By ANDREA LANNOM
Bluefield Daily Telegraph
BECKLEY, W.Va. — Citing frustration with the Democrat party and reactions to the presidential inauguration, Logan County Delegate Rupie Phillips announced Thursday he is switching his affiliation to become the state Legislature’s sole independent.
Phillips said in a release that he hoped his former party “would have gotten the message,” but upon seeing reaction to the presidential inauguration, he decided to officially file paperwork with the West Virginia Secretary of State’s office to make the change.
“It is clear to me that the citizens of my district want a true independent voice in Charleston,” Philips said in the release. “I have been and will continue to be that voice. The people have also been more important than party affiliation to me, and I hope this action sends a message to everyone that the people of southern West Virginia want and deserve change.”
“It’s the liberal Democrats that are in control of the party that I was part of that have basically ramrodded their own agenda down conservative Democrats throats,” he said. “I’m ready to fight for people. It’s the people who are important, not the parties. The Democrats have lost that focus a long time ago. JFK is probably rolling over in his grave at the liberal Democrat party.”
Phillips also said he didn’t like the protests and riots following Donald Trump’s inauguration, adding that he loves everything Trump is doing and he believes Trump is putting coal miners back to work.
“I didn’t like the protesting, down to even trying to stall the parade in the presidential inauguration,” Phillips said. “You didn’t see conservatives busting windows out of limos when Obama won. I couldn’t stand the man but you didn’t see me out protesting. I protested at the ballot.”
The breakdown across party lines in the West Virginia House of Delegates is 36 Democrats, 63 Republicans and one independent.
Phillips first was elected to the House of Delegates in 2010 and won his bid for re-election in November. He works in the coal industry and is a U.S. Air Force veteran.
“I am an American first, a West Virginian second, and a proud resident of Logan County,” Phillips said in the release. “The ‘war on coal’ has hurt nearly everyone I know. By becoming an independent, I know that it will put me in a better position to make sure the concerns of my district are heard.
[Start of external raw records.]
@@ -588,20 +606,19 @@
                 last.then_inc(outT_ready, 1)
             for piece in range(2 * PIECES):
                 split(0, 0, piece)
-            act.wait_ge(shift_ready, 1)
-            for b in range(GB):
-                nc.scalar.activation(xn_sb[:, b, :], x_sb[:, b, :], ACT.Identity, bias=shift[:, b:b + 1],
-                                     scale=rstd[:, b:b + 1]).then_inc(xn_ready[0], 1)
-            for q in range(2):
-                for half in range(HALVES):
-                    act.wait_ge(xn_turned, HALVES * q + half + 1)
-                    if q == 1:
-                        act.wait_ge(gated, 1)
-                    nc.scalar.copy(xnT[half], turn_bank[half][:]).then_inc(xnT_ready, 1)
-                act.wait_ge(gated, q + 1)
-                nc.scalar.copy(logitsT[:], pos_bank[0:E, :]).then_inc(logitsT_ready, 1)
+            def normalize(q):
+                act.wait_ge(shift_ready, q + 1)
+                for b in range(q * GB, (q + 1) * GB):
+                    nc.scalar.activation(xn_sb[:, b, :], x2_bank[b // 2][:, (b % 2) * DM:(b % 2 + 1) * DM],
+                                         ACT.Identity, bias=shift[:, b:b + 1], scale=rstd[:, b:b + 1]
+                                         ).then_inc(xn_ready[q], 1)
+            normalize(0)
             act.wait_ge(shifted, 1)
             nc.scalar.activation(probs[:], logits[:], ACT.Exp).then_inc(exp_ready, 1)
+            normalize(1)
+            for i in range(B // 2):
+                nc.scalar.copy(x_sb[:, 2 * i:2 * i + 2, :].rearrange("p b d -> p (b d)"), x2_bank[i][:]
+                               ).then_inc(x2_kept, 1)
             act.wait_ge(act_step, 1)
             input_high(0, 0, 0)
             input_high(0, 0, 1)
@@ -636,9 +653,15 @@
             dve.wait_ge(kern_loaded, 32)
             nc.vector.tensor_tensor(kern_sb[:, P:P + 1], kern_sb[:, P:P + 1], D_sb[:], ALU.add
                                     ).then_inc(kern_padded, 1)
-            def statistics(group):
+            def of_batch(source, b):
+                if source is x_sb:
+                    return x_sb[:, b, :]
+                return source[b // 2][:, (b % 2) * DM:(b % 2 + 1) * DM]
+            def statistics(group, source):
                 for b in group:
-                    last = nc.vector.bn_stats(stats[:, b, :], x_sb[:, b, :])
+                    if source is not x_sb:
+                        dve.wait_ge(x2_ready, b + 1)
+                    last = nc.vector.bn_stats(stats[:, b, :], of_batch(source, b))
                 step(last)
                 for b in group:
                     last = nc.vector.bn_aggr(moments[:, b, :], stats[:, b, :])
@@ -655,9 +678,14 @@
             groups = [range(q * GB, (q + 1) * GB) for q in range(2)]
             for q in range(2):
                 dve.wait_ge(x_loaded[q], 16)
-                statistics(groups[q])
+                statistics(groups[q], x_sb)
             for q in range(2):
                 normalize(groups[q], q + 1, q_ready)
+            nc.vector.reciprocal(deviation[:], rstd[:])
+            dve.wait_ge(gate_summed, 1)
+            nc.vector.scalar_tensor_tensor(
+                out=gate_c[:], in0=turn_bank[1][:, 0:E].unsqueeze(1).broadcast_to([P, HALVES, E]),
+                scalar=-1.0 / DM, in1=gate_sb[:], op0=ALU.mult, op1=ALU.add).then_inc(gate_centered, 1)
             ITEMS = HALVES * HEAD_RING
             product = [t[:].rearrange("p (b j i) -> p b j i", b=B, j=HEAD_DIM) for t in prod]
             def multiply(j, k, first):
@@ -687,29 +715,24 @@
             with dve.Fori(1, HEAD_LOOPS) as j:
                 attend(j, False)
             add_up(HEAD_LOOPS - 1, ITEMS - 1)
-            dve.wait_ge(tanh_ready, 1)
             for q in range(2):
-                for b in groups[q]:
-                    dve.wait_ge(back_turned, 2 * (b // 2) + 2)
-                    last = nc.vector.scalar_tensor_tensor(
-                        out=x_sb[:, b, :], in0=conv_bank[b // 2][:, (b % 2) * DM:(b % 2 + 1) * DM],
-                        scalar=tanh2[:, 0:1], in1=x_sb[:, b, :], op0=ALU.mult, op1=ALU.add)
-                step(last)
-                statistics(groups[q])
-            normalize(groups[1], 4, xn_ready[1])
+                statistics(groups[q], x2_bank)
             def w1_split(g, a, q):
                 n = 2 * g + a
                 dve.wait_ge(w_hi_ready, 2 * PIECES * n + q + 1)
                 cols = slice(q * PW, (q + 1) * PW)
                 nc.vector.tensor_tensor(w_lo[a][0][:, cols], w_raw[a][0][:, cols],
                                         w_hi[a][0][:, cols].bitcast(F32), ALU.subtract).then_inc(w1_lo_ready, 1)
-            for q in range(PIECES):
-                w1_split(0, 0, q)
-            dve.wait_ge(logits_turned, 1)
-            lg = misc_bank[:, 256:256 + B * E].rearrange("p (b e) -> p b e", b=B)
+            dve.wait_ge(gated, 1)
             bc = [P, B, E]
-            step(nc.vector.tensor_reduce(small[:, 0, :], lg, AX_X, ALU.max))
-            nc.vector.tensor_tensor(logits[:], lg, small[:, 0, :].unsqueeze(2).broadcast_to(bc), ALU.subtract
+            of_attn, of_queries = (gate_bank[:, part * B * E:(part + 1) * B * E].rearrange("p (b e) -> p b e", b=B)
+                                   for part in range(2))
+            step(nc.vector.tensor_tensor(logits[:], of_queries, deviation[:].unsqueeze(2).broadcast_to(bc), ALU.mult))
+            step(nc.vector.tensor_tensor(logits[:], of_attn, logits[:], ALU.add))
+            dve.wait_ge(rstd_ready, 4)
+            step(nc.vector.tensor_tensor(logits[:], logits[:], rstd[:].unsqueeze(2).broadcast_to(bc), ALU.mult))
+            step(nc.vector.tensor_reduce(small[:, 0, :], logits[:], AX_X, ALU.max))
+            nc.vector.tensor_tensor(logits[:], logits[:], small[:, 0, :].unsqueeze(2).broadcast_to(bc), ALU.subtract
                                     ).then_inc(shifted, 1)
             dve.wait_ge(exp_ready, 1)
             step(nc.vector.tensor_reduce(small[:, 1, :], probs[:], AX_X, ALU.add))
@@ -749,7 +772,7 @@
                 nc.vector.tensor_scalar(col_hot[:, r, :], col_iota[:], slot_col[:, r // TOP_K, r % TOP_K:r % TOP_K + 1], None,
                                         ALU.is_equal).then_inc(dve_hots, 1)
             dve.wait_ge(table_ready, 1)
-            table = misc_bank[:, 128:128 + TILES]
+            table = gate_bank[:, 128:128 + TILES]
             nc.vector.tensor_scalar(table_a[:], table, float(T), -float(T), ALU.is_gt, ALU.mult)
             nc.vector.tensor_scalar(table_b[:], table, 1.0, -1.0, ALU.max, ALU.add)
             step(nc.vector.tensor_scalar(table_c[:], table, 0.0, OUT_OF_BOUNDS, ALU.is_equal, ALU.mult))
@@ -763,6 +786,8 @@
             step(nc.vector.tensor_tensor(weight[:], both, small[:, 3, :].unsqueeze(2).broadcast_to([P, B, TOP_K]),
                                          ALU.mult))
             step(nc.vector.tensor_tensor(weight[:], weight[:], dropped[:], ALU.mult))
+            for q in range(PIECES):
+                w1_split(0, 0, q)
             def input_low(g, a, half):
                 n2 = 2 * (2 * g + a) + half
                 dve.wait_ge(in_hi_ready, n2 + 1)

No matter what my party affiliation is, I will always be pro-coal, pro-gun, pro-life and pro-jobs —unfortunately, not many in the Democratic party shares those views anymore.”
When asked why he chose being an independent over a Republican, he said he felt his voice would be better heard in his new party and joked his secondary reason was he liked to be a trendsetter.
“Down my way, there is a lot of conservative Democrats and I feel I would have a better voice as an independent than a Democrat or a Republican,” he said.
He also said he wanted to send a message to the Democratic party, saying he feels the party’s views do not represent “Southern West Virginia Democrats.”
“They do not represent God-fearing, Bible thumping, gun-toting Democrats,” he said.